Rifaccio un rapido controllo della situazione. Del mio compagno ormai ho
perso ogni traccia. Vedo, dall'altra parte dello scafo, delle luci che
si muovono. Decido di andare a vedere cosa stanno facendo gli altri, se
hanno visto passare qualche strana creatura, qualcosa di interessante.
Mollo la cima, lascio il mio cordone ombelicale, e nuoto velocemente
verso la luce della cima più vicina, tenendo d'occhio il computer, per mantenere la stessa quota.
Ma non c'è nessuno. La luce della cima, mossa dalla corrente, mi aveva ingannato, credevo fosse la torcia
di qualcuno.
Vedo un'altra luce e nuoto verso di essa. Stessa storia,
una cima senza nessuno, il suo faretto che ondeggia con la corrente.
Non mi resta che controllare la quarta cima, sul lato dello scafo da cui
sono partito.
Anche li non trovo nessuno. Sono spariti tutti.

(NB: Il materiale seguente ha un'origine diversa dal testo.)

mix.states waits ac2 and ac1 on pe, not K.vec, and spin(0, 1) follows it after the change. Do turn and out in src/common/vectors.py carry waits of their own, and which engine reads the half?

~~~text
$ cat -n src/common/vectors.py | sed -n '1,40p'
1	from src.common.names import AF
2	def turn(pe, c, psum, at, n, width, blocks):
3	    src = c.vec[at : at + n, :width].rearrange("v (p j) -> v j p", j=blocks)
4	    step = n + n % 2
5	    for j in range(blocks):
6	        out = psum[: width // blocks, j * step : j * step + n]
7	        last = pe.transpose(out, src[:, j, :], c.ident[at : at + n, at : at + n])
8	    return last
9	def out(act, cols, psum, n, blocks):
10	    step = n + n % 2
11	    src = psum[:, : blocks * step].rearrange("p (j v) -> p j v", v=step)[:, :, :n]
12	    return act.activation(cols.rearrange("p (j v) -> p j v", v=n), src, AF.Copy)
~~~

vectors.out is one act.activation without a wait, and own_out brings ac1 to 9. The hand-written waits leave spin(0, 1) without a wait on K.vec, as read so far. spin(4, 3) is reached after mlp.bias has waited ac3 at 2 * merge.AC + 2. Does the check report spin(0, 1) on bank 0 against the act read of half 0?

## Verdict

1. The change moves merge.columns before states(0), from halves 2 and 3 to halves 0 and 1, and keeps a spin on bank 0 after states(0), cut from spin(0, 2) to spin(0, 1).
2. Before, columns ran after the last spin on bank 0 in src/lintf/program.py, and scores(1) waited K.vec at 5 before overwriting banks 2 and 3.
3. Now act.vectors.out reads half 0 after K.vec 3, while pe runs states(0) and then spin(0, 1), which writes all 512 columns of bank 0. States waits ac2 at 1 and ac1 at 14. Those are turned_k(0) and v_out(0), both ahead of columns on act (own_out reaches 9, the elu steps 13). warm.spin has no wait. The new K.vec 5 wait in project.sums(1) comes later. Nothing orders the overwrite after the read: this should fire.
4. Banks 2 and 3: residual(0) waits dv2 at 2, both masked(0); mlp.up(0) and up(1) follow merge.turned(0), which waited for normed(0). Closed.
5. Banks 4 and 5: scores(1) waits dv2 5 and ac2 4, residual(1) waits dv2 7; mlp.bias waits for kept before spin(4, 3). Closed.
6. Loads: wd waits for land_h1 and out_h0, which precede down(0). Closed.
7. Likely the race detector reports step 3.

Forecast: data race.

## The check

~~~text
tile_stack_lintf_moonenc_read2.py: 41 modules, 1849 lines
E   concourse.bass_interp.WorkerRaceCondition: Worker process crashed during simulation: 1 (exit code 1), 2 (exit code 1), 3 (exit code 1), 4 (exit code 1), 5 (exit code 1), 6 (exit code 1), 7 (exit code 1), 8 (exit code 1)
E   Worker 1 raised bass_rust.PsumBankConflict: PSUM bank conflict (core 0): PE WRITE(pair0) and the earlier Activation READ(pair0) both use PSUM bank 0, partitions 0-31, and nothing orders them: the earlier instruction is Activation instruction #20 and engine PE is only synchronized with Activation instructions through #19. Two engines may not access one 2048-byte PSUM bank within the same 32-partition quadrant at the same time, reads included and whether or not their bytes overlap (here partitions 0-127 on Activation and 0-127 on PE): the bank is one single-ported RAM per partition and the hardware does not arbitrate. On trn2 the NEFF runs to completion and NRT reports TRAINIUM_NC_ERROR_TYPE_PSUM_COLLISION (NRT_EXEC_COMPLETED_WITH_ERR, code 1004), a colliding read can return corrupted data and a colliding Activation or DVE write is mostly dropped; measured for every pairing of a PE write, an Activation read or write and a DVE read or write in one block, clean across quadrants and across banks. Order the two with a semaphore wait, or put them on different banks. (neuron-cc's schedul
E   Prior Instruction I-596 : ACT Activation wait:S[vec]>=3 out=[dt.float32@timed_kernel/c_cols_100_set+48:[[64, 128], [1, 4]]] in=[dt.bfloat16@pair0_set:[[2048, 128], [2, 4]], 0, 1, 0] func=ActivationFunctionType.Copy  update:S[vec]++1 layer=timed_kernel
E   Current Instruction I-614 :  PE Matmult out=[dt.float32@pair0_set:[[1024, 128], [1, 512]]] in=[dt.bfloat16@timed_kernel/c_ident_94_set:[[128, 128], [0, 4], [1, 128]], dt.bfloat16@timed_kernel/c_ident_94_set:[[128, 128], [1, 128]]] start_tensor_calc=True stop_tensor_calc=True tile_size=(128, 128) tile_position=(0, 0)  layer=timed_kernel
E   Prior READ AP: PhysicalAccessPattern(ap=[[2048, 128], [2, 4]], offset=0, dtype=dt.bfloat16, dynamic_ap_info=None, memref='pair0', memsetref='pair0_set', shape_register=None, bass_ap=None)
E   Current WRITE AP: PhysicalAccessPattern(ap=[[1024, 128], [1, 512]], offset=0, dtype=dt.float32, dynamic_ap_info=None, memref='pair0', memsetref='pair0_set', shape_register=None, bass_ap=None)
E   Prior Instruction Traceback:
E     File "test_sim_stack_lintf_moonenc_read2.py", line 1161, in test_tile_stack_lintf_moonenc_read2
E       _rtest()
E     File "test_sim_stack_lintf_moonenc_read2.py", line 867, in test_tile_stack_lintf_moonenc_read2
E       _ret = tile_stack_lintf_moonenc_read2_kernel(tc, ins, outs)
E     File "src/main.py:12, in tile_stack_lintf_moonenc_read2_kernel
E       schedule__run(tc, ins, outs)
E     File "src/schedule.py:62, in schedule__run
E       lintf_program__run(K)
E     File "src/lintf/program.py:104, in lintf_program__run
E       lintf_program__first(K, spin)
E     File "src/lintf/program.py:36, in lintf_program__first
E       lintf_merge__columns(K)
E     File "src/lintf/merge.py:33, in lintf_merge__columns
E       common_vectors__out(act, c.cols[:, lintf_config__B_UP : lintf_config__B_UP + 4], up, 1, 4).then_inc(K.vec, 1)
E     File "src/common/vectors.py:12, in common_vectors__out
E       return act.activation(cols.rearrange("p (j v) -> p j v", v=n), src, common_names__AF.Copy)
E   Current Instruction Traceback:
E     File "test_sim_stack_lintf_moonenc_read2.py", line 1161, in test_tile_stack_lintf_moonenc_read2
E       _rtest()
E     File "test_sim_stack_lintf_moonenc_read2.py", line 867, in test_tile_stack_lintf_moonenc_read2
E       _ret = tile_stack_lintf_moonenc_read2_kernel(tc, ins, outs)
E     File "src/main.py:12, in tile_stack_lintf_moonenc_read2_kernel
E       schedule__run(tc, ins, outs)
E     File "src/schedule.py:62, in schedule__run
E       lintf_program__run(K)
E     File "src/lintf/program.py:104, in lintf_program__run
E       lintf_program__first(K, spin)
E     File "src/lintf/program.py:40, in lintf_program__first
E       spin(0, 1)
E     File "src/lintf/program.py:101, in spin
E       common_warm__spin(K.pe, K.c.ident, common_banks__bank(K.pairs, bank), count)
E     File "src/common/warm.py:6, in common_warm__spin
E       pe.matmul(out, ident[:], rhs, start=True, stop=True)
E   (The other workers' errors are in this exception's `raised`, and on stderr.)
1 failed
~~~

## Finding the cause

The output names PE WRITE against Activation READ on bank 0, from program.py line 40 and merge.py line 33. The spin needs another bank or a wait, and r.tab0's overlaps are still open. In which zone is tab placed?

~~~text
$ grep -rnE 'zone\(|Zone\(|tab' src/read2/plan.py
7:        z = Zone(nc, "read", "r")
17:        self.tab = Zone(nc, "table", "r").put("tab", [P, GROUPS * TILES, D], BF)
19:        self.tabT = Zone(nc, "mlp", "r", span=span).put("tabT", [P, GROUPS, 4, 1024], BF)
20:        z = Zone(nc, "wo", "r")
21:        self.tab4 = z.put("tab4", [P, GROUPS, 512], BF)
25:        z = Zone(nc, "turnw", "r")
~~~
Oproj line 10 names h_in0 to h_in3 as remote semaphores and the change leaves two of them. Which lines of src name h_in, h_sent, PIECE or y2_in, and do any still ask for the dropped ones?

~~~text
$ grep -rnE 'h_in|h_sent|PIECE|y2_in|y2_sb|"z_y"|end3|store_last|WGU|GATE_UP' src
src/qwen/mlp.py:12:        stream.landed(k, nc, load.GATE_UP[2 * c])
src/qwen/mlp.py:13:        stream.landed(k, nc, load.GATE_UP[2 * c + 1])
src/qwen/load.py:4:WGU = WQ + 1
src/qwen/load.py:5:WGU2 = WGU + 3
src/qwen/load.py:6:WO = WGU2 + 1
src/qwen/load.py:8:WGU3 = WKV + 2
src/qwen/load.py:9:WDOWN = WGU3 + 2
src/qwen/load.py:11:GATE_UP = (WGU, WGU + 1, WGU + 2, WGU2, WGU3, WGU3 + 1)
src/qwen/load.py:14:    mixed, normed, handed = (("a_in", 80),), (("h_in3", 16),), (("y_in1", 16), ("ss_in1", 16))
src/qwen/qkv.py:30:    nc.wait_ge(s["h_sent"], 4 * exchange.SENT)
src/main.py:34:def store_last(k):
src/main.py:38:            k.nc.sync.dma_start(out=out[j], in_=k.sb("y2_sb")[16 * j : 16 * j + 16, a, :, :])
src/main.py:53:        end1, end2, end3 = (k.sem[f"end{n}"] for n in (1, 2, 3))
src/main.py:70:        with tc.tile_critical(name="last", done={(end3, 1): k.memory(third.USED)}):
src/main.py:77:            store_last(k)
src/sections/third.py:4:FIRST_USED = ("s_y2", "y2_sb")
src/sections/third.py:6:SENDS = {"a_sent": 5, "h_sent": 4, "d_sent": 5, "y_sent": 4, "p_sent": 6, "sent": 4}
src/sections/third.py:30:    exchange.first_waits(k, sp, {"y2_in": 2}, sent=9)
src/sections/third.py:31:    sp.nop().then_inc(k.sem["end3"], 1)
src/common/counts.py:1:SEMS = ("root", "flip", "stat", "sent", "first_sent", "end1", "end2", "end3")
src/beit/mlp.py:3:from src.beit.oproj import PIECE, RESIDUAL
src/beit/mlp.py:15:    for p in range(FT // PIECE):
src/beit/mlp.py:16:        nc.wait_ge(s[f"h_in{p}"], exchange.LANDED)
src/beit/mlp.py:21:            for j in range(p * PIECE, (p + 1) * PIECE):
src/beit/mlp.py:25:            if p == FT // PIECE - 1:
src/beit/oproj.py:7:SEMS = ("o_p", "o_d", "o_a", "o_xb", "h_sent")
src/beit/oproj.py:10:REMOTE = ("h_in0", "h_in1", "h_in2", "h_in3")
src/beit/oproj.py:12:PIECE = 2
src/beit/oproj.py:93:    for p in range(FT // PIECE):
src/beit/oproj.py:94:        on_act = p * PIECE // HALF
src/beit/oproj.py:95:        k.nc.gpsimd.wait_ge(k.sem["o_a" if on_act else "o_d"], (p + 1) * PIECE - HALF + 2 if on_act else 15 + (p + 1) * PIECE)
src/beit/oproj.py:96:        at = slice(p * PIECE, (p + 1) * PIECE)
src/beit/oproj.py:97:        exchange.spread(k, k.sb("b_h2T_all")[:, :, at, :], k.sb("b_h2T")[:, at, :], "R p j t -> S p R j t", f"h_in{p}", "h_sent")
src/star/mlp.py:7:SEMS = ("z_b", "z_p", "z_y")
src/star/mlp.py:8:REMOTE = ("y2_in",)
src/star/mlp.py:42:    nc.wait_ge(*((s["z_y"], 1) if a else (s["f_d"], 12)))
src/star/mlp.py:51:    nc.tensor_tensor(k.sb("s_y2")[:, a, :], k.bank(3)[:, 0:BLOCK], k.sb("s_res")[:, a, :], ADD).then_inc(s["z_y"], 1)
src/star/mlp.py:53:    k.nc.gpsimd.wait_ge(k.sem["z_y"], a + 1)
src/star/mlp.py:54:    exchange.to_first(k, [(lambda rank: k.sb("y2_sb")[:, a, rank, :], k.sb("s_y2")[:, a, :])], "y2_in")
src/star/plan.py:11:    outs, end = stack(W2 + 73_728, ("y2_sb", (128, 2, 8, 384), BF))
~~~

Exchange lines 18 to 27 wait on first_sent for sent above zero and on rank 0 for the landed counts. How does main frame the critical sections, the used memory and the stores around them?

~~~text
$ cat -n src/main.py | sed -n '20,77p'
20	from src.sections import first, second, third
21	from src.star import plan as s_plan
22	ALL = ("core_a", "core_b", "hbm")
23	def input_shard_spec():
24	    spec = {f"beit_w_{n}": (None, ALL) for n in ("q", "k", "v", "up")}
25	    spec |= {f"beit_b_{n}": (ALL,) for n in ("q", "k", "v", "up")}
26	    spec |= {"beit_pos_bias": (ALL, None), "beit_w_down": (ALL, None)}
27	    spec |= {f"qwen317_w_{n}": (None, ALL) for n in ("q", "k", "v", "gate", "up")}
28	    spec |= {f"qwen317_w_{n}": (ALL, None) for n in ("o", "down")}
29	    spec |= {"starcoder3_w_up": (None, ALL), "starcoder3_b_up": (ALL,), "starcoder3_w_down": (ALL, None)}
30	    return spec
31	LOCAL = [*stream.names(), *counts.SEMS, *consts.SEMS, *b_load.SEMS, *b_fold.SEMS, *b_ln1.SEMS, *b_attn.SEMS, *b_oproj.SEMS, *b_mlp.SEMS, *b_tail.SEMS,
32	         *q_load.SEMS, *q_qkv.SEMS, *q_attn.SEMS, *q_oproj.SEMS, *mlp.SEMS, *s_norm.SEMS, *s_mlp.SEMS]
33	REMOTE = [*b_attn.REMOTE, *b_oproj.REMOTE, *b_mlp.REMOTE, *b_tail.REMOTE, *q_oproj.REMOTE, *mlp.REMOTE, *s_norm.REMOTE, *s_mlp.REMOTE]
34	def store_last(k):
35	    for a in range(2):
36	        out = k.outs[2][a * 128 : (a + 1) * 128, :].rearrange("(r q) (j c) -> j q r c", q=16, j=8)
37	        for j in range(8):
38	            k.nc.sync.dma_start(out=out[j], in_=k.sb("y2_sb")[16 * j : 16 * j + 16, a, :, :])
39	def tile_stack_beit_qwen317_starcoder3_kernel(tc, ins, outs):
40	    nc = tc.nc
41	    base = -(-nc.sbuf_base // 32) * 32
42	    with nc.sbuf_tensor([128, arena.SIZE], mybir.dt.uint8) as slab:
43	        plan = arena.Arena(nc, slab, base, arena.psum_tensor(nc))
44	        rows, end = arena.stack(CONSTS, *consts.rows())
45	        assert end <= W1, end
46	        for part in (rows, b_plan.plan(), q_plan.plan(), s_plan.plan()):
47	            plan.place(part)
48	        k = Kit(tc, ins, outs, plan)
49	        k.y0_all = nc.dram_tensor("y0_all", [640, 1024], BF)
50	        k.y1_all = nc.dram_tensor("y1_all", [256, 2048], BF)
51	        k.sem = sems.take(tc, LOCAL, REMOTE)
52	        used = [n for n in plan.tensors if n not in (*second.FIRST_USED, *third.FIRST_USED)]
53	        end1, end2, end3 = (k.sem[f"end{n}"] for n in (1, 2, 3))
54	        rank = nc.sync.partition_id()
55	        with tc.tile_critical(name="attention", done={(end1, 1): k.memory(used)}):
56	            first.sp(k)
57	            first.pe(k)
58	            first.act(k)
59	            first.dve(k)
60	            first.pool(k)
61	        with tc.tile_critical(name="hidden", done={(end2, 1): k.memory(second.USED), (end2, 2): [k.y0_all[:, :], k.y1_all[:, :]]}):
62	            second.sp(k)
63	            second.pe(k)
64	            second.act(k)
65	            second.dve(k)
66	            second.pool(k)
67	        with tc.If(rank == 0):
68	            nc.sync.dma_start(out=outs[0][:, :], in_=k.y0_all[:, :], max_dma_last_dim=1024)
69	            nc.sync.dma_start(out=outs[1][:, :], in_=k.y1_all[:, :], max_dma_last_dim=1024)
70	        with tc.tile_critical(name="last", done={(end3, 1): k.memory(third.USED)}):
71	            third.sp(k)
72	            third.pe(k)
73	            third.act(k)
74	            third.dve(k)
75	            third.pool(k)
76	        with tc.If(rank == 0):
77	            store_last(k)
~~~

Controllo il computer: sono passati 20 minuti. Ho ancora 10 minuti a disposizione, ma ora il sapere che sono
solo mi mette a disagio. Strano come la nostra mente si aggrappi a
queste cose, per acquistare fiducia. Se dagli abissi fosse arrivato
qualcosa di veramente grosso e minaccioso, la presenza di qualcuno ad una decina di
metri, che in ogni caso non ti vedeva, non avrebbe fatto differenza.
Ma ora mi chiedo dove siano finiti gli altri, come mai non ci sia più nessuno in acqua, tranne me.
E se fosse successo qualcosa, qualche imprevisto di cui non mi sono reso conto?
Decido di risalire. L'incantesimo si era rotto, tempo di tornare
in superficie.
A bordo c'erano tutti. Alcuni già asciutti e rivestiti.
«Sono uscito perchè avevo freddo, avevo fame, troppa sospensione per
fotografare», queste le loro giustificazioni. Sembravano tutti tornati
da una banale scampagnata...
Ancora una volta ho sperimentato come la gente sia restia ad esternare
le proprie emozioni. E come ognuno viva a modo suo certe esperienze, a
volte troppo personali ed intime per poterle tradurre pienamente con
semplici parole.
Io ci ho provato, con il racconto di questa immersione notturna.